El universo del poder orgiástico es un eslabón más de esta cadena de concentración de la ganancia financiera. Está guiado por el mismo trasfondo cultural teñido de racismo, en el cual hay una organización del mundo constituida por quienes pueden o aspiran acceder a todo, y los desplazados, los sometidos. Epstein es el símbolo o el síntoma de los primeros, sus víctimas de los segundos.

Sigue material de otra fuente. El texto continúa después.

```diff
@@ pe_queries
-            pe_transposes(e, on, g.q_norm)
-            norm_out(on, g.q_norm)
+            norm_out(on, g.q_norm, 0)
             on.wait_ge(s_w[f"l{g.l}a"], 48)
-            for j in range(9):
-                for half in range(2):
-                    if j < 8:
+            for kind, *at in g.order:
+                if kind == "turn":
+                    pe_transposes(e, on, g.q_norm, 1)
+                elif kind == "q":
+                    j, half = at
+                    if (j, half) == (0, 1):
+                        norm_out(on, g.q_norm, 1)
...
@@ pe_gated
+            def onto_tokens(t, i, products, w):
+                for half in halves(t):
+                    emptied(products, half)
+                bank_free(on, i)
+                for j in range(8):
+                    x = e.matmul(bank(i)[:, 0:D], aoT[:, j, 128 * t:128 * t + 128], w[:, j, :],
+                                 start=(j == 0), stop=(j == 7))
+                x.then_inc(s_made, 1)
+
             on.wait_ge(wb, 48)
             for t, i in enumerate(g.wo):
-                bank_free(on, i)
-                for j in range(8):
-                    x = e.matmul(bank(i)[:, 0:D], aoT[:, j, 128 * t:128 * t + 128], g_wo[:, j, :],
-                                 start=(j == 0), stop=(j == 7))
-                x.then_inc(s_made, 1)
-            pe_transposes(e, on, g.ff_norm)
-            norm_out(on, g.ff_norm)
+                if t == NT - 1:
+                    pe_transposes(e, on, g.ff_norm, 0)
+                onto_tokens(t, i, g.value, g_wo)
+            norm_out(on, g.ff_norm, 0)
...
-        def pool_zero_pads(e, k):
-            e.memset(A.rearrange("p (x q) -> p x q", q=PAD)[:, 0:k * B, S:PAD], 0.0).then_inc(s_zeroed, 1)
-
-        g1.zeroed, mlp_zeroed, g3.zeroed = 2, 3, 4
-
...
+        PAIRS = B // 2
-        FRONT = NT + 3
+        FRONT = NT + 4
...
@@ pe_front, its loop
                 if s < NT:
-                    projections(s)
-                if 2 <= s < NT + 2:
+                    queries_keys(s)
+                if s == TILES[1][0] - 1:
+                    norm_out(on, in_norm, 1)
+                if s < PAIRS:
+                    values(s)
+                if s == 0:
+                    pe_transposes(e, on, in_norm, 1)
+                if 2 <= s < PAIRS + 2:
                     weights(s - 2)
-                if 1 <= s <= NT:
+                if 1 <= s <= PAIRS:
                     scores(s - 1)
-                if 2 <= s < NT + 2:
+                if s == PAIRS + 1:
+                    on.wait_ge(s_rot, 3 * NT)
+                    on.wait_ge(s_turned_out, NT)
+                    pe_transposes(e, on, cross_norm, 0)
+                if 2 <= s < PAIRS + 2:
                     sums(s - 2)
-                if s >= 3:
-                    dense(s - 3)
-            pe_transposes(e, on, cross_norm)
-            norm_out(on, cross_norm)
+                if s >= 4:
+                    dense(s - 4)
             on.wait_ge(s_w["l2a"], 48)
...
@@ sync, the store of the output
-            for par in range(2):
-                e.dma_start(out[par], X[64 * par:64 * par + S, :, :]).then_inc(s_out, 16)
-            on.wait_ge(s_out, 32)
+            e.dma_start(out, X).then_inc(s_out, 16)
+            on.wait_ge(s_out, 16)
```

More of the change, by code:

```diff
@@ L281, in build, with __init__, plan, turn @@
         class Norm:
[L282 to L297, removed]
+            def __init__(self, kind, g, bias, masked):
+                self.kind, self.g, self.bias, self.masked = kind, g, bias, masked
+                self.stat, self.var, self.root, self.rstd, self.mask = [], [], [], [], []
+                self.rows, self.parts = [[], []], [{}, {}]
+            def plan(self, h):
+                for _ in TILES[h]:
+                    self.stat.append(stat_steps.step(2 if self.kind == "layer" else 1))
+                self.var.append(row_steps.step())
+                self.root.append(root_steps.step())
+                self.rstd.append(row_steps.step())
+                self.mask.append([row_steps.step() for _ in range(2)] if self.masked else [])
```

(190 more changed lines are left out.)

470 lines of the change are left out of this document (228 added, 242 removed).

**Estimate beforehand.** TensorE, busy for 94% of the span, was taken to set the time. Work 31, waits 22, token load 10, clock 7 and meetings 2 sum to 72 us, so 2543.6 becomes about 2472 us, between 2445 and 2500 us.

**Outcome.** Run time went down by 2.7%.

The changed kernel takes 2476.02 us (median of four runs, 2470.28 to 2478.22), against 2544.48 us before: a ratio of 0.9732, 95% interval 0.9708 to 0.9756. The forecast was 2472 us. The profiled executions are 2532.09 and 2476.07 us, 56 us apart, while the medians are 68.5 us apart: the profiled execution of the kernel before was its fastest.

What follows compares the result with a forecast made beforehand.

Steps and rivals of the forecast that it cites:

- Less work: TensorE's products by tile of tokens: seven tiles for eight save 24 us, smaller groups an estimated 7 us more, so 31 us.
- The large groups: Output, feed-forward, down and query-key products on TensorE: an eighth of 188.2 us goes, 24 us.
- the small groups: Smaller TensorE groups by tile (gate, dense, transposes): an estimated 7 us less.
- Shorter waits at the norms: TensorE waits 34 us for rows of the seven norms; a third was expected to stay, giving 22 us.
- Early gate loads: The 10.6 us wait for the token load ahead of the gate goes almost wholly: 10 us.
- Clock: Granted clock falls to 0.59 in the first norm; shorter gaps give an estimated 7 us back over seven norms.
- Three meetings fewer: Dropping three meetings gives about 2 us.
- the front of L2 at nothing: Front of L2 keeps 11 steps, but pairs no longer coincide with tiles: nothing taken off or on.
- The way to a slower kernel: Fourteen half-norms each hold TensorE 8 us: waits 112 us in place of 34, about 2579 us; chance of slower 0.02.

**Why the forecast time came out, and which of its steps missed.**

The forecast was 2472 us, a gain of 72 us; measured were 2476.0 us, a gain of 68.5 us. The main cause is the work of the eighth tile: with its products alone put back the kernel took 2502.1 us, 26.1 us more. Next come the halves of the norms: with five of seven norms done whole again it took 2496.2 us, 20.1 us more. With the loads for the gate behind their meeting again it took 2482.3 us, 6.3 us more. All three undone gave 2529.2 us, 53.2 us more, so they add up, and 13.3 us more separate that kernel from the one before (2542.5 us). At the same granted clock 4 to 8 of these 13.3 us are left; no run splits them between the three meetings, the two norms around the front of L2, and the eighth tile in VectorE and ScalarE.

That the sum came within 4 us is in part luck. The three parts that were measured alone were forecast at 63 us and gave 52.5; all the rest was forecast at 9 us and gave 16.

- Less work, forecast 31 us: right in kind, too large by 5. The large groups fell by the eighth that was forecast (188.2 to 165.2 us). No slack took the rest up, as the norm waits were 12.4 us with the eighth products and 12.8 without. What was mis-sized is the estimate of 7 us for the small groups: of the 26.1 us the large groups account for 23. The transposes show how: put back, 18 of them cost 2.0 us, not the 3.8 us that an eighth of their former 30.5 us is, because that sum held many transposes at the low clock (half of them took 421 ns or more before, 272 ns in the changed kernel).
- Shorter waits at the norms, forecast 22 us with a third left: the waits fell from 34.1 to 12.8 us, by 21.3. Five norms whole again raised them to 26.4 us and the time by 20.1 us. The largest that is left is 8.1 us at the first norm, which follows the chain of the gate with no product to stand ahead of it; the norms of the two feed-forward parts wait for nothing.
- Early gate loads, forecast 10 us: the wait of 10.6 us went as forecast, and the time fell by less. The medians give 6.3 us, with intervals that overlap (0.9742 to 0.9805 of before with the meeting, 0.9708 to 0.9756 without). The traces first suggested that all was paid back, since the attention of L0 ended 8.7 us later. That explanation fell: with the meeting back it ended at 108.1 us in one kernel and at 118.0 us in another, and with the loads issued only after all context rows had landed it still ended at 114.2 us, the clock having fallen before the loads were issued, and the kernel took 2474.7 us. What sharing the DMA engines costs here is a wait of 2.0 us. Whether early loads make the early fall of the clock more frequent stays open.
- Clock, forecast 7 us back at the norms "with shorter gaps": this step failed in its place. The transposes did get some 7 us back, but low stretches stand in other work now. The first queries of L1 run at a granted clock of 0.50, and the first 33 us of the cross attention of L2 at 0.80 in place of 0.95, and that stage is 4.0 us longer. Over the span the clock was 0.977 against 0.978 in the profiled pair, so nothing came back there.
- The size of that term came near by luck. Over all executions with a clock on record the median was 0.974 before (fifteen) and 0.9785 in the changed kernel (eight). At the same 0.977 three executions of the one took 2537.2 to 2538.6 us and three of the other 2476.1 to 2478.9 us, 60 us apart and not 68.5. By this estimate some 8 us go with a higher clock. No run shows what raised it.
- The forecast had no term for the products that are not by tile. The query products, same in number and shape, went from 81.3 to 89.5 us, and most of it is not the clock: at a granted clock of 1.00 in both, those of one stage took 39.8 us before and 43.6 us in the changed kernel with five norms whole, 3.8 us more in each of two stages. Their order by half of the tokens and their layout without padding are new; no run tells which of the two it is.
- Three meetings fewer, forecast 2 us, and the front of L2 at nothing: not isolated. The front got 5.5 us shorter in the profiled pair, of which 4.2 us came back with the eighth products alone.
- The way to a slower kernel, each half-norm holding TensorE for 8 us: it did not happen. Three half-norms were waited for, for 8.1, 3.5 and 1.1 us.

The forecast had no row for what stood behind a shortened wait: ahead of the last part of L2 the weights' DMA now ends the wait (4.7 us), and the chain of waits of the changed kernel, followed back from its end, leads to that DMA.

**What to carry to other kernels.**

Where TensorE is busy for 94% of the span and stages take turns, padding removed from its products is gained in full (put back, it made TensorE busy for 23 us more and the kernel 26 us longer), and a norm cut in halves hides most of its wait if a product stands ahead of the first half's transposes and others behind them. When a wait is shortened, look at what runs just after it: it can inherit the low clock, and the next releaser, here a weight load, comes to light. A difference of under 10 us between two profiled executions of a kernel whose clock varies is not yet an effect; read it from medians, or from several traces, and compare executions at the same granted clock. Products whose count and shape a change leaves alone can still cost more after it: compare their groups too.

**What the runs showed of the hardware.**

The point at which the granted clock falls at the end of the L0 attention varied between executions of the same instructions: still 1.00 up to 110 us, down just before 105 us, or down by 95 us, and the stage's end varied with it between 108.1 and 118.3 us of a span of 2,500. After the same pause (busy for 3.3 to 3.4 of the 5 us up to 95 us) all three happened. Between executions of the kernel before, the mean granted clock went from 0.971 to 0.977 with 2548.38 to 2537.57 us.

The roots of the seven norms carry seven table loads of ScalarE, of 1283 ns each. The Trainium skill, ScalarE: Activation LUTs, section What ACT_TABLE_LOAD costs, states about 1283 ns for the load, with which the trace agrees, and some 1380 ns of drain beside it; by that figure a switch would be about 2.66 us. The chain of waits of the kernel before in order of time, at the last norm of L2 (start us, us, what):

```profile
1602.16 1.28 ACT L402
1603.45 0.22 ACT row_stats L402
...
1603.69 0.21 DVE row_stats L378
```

Ese poder absoluto confiere, además, una profunda convicción de impunidad y de legitimidad. Todo está relacionado, porque deriva de una misma lógica.

Una legitimidad del desparpajo que se transfiere a las distintas capas sociales y de la que Trump es el mayor emergente político, y por lo tanto cultural. Antes de Trump también había policías con sed de cobrarse la sangre de los manifestantes, pero se percibían a sí mismos como portadores de un disvalor. Hoy, crece el número de personas que considera que aplicar la violencia extrema en las protestas sociales está bien. Antes de Trump (la primera elección de Obama en 2008 es una prueba), los latinos votaban como un conjunto homogéneo y solidario, le tendían la mano al rezagado para incorporarlo —aunque fuera en ligas menores— al “sueño americano”, lo veían como un hermano. Hoy, muchos latinos integrados al sistema le pisan la cabeza a su congénere para que no ingrese, porque lo ven como un competidor. Ese trasfondo cultural está en disputa en el mundo.

El territorio digital

La pandemia disparó el ritmo de crecimiento de los grandes servidores desde el momento en que se convirtieron en esenciales para hacer factibles la educación, el comercio, las relaciones laborales y familiares. A partir de ello, asumieron cada vez mayores funciones que son inherentes al Estado: liderazgo para el salto tecnológico, tareas académicas, proyectos de investigación, flotas de aviones y camiones, ocupación de grandes extensiones de tierras. La combinación de tres factores —la acumulación de ganancia, la dependencia que genera para la vida cotidiana de las personas y la creciente administración de bienes de utilidad pública en reemplazo del gobierno—, les concede un poder que desafía, necesariamente, a la autoridad estatal.

No es lo mismo asumir funciones públicas desde la autoridad estatal en nombre del interés general, que hacerlo desde una firma privada que, justamente por tener su origen en la pura lógica del mercado, pondrá la administración de bienes universales al servicio de su interés particular. En el primer caso prevalecen los valores comunitarios, en el segundo el individualismo.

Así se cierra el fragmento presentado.